TASK DIRECTIONS → Take each line in the entries below that holds "bank" and show it.

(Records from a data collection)
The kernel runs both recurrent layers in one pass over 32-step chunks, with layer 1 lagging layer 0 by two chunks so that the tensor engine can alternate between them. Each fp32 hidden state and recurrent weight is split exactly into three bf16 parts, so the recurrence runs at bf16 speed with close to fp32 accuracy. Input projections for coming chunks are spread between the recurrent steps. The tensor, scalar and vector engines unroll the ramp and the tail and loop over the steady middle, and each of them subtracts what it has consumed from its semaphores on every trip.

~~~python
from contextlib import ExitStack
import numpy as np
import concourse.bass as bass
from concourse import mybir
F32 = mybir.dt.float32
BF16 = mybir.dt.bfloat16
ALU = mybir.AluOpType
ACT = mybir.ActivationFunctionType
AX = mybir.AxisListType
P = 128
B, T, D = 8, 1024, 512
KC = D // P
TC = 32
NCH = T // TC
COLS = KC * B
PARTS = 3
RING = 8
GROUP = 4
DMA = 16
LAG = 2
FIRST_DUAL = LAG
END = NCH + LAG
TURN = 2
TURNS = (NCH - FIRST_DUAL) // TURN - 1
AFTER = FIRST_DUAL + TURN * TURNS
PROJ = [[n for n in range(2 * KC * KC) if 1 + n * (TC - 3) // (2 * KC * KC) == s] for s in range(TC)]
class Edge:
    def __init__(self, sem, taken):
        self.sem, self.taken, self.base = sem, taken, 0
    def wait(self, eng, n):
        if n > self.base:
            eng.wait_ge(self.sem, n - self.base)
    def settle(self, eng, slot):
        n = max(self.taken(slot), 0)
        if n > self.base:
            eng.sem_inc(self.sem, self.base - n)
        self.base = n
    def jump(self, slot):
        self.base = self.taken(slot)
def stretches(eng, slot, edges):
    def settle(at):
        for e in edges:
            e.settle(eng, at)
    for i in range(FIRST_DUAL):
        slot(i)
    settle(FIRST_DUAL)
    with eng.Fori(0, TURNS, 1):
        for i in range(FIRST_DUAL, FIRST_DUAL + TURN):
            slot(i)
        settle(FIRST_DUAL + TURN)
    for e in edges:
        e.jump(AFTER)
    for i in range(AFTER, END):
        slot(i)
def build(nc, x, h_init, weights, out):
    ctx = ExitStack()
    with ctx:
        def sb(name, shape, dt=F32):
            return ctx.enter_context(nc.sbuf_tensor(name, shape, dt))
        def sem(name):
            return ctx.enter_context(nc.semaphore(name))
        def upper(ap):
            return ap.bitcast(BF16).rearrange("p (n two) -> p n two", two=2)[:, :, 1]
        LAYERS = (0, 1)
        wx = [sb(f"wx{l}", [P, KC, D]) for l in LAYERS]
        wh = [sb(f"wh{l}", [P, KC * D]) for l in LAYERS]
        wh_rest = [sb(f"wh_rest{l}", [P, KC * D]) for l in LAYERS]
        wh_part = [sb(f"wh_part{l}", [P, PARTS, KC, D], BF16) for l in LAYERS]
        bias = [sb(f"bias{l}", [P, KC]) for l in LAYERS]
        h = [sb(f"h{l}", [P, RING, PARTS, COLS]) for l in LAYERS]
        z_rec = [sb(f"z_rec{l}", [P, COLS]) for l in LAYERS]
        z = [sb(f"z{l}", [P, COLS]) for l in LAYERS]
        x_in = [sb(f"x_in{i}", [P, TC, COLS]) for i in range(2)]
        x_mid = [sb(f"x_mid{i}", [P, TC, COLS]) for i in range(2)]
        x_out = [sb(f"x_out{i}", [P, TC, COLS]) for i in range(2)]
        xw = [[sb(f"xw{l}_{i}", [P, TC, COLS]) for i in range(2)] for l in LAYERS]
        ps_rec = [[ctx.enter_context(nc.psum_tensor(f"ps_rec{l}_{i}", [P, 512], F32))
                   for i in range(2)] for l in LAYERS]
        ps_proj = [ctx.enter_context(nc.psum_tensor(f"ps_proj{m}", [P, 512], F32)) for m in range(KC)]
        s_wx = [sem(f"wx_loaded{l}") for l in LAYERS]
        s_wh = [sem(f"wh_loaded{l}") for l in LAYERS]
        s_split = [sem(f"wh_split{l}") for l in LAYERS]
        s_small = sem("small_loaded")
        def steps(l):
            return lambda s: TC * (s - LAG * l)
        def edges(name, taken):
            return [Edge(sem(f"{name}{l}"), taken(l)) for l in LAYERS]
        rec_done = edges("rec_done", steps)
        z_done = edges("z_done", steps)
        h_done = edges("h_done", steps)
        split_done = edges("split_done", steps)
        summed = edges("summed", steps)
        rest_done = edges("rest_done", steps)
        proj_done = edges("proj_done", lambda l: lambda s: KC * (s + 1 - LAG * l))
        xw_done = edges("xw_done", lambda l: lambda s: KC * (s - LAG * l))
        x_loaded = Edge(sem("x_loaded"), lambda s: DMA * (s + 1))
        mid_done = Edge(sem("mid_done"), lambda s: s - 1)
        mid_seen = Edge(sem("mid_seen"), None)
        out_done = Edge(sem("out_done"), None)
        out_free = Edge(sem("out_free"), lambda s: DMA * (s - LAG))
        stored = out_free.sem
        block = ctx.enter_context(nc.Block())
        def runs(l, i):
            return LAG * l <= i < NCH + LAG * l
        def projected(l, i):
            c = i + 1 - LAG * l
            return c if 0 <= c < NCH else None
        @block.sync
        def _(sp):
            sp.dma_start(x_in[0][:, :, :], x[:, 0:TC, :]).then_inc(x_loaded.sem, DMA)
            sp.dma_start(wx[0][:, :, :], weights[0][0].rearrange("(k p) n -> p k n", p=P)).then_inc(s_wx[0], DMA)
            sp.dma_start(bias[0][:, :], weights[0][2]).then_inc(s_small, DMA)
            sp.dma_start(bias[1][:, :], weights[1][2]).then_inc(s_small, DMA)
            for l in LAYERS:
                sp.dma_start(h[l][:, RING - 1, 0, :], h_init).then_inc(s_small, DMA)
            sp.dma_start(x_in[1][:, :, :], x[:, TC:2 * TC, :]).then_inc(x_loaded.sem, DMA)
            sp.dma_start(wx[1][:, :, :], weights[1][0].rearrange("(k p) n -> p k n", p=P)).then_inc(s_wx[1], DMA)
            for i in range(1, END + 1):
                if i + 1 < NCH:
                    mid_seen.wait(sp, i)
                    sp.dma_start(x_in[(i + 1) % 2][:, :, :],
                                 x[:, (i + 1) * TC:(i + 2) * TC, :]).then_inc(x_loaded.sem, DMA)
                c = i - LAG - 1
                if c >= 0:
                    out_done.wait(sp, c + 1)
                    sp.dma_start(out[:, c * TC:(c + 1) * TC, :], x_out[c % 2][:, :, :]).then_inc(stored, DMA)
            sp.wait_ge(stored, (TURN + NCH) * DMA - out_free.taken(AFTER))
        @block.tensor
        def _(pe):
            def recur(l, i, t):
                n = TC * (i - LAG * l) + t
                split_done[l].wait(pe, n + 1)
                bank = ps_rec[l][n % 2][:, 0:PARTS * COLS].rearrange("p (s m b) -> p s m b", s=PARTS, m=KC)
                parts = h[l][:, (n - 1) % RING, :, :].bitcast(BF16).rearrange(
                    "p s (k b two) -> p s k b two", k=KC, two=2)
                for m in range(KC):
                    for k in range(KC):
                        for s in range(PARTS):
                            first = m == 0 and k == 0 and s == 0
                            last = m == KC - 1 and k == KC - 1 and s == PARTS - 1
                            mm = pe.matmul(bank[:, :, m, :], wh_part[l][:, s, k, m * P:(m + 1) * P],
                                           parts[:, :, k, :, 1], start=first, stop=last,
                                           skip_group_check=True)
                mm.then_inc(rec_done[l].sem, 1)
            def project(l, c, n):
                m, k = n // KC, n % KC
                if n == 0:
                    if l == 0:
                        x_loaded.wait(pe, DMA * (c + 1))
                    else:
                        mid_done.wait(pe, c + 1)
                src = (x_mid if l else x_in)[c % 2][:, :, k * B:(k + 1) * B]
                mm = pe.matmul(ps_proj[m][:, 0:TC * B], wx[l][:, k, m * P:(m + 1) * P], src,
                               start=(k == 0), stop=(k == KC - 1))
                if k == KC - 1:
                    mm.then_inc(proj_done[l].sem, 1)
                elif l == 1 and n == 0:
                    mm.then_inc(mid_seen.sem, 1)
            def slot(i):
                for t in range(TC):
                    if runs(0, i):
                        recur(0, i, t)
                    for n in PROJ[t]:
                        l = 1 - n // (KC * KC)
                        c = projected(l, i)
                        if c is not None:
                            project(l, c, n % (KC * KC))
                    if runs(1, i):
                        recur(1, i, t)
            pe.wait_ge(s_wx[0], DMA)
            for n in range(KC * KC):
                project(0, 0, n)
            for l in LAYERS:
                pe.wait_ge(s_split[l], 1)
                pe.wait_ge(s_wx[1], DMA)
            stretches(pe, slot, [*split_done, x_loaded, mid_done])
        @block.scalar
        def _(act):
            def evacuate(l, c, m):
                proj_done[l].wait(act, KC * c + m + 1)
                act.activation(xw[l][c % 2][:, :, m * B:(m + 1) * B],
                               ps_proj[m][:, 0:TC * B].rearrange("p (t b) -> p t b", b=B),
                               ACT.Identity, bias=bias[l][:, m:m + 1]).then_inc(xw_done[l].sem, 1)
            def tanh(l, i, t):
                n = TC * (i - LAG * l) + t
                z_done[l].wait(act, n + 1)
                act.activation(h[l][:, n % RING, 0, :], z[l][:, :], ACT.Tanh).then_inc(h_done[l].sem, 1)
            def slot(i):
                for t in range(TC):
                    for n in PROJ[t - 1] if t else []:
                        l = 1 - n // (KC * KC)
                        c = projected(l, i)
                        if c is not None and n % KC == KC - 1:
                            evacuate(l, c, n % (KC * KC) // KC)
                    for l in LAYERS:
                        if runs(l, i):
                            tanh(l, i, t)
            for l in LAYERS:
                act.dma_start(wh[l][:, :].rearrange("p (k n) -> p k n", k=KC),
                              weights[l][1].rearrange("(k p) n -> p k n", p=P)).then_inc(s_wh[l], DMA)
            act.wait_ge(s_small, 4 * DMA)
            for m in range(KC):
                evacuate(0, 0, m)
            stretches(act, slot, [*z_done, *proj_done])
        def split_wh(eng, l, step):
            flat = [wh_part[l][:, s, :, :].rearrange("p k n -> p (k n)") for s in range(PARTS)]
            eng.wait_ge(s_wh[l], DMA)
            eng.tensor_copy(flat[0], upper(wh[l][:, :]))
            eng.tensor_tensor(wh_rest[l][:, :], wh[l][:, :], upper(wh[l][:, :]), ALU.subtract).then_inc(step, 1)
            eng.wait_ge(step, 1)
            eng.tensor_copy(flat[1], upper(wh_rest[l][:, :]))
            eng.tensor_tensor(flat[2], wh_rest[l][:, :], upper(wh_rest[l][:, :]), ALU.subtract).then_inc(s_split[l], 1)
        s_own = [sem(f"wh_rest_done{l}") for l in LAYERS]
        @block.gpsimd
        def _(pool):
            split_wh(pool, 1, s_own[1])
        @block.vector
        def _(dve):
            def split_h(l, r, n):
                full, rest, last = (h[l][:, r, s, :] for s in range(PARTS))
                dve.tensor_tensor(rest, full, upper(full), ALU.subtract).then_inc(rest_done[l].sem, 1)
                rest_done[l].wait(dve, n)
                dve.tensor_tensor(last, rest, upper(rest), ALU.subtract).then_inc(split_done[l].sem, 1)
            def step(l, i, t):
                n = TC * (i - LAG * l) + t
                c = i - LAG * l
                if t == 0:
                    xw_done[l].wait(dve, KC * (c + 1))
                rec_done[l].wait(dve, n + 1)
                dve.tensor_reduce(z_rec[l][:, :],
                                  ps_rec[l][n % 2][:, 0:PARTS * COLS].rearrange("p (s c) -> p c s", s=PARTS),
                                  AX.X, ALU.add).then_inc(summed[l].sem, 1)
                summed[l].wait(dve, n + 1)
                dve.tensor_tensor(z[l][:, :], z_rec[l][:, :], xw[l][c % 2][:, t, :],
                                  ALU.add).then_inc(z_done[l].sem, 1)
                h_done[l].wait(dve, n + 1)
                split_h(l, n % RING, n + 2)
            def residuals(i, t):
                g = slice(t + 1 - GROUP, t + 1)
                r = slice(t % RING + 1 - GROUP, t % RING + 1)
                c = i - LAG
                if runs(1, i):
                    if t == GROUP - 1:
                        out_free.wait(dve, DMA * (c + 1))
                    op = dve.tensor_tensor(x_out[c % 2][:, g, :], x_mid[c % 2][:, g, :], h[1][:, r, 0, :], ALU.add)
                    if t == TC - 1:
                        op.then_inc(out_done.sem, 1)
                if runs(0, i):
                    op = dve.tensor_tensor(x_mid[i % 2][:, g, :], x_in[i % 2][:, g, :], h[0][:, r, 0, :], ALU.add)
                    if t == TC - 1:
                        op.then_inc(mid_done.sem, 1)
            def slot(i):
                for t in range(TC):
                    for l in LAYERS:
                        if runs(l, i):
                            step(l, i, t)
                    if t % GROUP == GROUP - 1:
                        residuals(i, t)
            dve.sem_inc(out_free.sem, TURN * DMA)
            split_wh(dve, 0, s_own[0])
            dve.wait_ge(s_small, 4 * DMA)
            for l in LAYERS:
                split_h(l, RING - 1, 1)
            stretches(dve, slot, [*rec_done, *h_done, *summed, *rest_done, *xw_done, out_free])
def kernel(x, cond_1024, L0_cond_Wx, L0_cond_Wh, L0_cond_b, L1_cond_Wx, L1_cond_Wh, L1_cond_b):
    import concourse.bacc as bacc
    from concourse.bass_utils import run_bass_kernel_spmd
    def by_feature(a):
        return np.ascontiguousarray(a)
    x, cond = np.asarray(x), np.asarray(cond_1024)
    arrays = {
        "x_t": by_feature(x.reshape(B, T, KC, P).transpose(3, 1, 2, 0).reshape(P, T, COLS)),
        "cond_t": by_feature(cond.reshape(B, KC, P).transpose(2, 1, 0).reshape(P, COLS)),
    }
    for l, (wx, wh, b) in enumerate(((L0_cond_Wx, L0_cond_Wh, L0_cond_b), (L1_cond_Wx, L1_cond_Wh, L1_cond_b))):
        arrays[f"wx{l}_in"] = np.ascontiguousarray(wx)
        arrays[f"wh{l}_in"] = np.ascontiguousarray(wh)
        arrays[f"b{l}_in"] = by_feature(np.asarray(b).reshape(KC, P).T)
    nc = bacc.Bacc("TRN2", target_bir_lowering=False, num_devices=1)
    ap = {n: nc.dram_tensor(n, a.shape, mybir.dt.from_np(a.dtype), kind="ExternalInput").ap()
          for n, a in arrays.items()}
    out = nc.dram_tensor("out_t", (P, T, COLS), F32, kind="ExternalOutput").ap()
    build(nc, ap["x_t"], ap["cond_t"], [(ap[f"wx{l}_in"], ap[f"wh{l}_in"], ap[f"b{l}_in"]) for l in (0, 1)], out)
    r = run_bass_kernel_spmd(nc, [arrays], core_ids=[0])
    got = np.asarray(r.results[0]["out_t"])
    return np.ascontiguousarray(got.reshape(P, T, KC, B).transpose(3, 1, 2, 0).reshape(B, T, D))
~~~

OUTPUT OF THE EXERCISE →
                bank = ps_rec[l][n % 2][:, 0:PARTS * COLS].rearrange("p (s m b) -> p s m b", s=PARTS, m=KC)
                            mm = pe.matmul(bank[:, :, m, :], wh_part[l][:, s, k, m * P:(m + 1) * P],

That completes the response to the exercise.